- [TASK ITEM] Which lines of the entries contain the string "later"? Please find them and copy them.

(Data extracted from a collection)

────────────────

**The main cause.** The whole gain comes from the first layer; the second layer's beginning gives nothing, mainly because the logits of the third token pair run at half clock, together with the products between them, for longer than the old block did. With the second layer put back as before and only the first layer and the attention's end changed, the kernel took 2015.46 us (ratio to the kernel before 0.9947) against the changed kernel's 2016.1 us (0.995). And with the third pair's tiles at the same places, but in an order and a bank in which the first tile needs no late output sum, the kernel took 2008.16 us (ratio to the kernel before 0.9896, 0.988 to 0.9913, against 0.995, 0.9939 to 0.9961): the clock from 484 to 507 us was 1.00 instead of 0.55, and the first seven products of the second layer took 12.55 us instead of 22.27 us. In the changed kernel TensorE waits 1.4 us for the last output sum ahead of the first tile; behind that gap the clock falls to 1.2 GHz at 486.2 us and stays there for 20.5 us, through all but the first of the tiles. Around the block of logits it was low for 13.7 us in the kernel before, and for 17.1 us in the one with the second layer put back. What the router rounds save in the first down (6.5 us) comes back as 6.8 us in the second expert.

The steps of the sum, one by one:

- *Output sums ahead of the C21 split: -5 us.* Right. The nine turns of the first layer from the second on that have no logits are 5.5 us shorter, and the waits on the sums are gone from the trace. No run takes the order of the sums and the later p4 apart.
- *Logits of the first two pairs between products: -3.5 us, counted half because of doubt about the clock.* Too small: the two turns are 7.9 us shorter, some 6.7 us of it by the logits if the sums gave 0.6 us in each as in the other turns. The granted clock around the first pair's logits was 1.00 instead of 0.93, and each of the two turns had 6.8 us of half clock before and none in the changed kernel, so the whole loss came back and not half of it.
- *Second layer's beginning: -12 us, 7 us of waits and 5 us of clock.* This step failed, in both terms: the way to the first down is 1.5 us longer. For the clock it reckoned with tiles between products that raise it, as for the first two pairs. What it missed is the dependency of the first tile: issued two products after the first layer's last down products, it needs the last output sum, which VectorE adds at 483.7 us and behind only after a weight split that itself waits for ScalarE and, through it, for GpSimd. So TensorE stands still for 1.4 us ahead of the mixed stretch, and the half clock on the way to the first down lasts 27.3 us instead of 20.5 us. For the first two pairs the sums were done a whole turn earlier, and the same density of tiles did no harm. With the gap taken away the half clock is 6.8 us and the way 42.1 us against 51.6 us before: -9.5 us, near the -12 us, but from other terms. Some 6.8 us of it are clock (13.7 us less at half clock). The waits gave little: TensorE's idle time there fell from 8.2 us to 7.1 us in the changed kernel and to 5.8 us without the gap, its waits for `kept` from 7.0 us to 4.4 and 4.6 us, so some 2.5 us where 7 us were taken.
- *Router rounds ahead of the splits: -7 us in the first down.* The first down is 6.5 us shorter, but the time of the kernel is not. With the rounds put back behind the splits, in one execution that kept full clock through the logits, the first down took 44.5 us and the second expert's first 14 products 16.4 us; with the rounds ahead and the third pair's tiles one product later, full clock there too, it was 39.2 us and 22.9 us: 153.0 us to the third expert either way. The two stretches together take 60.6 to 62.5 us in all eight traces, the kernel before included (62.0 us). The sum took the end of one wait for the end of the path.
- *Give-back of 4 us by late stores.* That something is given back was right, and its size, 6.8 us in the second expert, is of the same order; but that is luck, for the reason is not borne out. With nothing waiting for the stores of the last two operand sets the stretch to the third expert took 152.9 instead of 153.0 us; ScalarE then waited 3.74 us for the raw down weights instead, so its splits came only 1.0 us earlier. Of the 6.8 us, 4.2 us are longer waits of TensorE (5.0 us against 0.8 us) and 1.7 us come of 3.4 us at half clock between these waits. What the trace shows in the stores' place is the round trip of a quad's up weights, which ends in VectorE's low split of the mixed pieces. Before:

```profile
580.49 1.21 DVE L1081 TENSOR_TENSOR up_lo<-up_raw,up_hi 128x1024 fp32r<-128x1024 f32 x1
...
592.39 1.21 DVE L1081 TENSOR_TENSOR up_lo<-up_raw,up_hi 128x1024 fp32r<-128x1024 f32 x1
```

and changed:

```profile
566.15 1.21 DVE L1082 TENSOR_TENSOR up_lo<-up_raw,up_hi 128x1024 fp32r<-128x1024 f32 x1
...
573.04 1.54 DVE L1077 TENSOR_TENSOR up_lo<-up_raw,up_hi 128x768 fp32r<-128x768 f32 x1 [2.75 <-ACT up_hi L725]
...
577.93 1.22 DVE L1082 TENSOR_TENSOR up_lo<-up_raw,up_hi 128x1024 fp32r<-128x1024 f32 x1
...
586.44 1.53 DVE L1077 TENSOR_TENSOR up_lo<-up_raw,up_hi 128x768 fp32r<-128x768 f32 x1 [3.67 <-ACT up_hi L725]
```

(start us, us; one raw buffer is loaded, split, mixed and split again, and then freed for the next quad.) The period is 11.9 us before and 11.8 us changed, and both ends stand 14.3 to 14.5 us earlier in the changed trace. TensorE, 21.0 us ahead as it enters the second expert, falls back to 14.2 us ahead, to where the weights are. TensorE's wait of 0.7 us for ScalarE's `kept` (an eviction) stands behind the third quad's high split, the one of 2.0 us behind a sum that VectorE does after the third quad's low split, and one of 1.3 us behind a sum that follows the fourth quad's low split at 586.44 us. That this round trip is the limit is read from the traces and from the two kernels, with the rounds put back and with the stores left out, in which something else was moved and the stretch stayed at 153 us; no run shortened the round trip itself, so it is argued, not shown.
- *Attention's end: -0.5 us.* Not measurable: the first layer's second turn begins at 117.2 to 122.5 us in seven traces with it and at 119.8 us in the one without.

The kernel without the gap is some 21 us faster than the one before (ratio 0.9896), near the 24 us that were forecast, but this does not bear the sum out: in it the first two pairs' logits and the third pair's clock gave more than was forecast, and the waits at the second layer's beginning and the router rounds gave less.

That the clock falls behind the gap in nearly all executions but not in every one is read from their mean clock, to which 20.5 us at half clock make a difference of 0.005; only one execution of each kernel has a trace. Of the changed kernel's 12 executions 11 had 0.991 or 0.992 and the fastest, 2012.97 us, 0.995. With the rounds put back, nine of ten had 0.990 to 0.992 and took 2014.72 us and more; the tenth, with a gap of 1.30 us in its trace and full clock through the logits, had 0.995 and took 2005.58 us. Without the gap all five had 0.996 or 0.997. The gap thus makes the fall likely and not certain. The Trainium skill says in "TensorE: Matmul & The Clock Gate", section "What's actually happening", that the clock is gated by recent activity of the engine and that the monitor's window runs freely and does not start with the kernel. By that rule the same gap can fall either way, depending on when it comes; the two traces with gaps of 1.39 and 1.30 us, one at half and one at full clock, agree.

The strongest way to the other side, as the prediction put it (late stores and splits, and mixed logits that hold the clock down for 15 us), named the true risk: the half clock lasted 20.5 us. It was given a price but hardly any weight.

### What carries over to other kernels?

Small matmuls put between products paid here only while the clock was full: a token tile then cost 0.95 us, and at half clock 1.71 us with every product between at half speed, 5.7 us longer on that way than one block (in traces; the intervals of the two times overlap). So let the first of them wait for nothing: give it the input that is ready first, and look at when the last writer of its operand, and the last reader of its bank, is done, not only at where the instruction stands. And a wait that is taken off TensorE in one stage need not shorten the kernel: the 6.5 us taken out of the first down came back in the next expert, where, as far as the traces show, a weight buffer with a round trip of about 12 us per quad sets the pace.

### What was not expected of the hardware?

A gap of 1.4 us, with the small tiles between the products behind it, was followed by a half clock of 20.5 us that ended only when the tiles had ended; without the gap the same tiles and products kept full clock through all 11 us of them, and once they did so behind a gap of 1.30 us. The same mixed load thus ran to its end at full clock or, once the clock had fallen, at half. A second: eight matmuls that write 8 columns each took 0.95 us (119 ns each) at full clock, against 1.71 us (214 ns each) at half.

────────────────

- [OUTPUT]
- *Output sums ahead of the C21 split: -5 us.* Right. The nine turns of the first layer from the second on that have no logits are 5.5 us shorter, and the waits on the sums are gone from the trace. No run takes the order of the sums and the later p4 apart.
- *Router rounds ahead of the splits: -7 us in the first down.* The first down is 6.5 us shorter, but the time of the kernel is not. With the rounds put back behind the splits, in one execution that kept full clock through the logits, the first down took 44.5 us and the second expert's first 14 products 16.4 us; with the rounds ahead and the third pair's tiles one product later, full clock there too, it was 39.2 us and 22.9 us: 153.0 us to the third expert either way. The two stretches together take 60.6 to 62.5 us in all eight traces, the kernel before included (62.0 us). The sum took the end of one wait for the end of the path.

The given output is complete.